-- Opening Marker --

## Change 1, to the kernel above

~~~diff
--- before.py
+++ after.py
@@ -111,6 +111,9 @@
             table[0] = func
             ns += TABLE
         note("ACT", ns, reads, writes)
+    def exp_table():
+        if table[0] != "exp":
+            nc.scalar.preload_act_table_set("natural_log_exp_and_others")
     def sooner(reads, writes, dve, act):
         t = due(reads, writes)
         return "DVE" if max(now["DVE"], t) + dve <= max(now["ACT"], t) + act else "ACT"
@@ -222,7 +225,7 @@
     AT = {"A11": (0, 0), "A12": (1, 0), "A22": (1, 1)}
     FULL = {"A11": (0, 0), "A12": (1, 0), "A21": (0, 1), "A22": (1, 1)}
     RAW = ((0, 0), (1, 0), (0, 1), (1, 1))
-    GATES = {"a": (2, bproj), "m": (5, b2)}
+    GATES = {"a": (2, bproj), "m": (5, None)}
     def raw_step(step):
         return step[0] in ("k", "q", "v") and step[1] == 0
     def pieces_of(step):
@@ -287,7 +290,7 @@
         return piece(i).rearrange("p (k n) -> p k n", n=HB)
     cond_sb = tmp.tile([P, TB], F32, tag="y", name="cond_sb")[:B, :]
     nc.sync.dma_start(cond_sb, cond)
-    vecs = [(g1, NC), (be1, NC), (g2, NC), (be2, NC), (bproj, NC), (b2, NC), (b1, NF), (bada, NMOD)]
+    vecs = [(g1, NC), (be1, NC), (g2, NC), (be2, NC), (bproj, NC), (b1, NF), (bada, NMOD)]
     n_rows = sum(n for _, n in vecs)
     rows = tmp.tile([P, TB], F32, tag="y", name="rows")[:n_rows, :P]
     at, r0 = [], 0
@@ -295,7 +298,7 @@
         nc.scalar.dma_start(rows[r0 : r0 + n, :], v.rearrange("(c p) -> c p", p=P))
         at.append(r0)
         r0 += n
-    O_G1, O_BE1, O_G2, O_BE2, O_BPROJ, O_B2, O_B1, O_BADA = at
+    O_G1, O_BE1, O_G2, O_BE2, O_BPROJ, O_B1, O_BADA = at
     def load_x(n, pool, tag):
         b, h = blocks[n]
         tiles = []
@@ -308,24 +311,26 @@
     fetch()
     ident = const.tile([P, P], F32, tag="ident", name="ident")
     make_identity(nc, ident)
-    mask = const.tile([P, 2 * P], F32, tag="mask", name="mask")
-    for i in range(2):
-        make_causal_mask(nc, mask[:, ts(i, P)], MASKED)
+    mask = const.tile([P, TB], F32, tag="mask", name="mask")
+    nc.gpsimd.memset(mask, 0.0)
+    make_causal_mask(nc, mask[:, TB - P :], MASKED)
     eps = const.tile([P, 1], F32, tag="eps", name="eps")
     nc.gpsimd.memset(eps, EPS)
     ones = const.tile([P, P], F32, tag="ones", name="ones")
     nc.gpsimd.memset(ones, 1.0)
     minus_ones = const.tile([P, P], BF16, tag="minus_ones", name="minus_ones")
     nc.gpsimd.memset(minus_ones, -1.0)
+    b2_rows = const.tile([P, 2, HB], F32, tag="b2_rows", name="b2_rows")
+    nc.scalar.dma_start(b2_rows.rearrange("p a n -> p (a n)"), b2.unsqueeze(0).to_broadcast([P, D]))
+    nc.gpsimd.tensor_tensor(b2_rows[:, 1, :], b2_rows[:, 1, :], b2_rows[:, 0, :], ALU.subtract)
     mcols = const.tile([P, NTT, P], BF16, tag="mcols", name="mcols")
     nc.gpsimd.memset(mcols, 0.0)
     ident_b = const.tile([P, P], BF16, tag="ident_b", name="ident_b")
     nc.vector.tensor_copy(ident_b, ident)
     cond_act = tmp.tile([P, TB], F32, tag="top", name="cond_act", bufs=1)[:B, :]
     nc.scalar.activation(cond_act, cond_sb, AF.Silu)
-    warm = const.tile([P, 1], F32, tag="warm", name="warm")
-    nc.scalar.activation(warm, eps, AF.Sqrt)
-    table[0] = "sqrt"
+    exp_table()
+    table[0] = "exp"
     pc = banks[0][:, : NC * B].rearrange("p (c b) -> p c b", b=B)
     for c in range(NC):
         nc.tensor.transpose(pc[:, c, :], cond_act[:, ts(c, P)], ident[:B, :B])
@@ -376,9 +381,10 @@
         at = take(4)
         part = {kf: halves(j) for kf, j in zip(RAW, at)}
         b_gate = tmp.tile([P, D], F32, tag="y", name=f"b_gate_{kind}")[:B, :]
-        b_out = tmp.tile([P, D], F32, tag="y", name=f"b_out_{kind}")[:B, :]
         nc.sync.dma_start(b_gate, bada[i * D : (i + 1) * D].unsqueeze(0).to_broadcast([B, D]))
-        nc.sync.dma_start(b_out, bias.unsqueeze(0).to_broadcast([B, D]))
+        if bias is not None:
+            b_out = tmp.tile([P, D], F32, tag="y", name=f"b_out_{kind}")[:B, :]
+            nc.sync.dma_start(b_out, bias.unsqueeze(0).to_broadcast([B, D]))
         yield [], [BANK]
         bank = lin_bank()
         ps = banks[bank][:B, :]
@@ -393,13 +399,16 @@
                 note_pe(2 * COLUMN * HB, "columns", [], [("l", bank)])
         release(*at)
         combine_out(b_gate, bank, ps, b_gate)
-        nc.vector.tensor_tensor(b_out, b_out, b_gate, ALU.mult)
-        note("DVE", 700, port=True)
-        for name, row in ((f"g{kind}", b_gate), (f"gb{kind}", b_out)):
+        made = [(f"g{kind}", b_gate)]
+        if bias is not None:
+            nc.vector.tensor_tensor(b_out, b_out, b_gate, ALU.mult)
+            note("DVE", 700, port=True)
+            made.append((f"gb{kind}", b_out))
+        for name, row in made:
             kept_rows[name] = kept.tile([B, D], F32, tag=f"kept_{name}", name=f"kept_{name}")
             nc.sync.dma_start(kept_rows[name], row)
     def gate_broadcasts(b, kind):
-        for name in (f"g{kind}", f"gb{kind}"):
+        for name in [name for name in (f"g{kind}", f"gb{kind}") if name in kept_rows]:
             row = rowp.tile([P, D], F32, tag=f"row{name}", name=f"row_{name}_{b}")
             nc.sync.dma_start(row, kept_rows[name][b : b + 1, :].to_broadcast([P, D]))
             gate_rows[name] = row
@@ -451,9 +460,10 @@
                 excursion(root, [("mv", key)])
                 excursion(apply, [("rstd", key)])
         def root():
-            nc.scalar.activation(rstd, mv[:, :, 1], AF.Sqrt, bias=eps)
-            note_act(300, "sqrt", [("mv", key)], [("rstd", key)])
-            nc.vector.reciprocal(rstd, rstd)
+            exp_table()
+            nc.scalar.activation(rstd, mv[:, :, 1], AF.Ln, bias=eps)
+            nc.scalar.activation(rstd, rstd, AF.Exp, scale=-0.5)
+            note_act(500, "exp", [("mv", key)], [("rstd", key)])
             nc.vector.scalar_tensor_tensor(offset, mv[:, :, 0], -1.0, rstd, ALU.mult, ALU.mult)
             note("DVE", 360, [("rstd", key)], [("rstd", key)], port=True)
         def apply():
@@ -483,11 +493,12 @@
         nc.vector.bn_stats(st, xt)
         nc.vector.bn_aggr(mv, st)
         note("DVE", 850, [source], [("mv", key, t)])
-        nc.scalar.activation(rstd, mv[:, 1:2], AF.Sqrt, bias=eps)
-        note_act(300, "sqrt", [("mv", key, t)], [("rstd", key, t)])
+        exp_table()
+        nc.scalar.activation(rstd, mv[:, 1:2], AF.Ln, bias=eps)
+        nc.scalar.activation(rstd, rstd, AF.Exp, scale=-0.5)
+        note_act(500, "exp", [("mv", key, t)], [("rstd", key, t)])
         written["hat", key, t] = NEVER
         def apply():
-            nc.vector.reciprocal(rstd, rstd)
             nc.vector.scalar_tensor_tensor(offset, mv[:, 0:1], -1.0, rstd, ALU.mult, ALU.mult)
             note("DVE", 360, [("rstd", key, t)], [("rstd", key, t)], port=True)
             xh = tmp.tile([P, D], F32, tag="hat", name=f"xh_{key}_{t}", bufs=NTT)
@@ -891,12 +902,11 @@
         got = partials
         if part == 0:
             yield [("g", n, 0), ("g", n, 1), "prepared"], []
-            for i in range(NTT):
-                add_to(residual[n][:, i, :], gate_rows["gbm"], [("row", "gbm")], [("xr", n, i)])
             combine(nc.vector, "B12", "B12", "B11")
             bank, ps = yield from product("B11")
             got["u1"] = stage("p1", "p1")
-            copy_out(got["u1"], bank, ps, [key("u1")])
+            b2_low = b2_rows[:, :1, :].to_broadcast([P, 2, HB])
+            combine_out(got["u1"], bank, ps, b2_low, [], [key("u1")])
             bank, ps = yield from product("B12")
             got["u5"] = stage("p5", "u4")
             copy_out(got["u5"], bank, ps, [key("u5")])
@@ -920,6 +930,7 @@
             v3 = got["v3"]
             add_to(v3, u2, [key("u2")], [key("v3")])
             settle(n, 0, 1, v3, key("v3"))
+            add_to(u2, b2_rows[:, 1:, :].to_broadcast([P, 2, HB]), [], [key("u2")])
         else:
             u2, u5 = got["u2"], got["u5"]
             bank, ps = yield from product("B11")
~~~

-- Closing Marker --

> ACTIVITY
Reproduce each line from the records that contains the word "else".

> EXERCISE RESULT
         return "DVE" if max(now["DVE"], t) + dve <= max(now["ACT"], t) + act else "ACT"
         else:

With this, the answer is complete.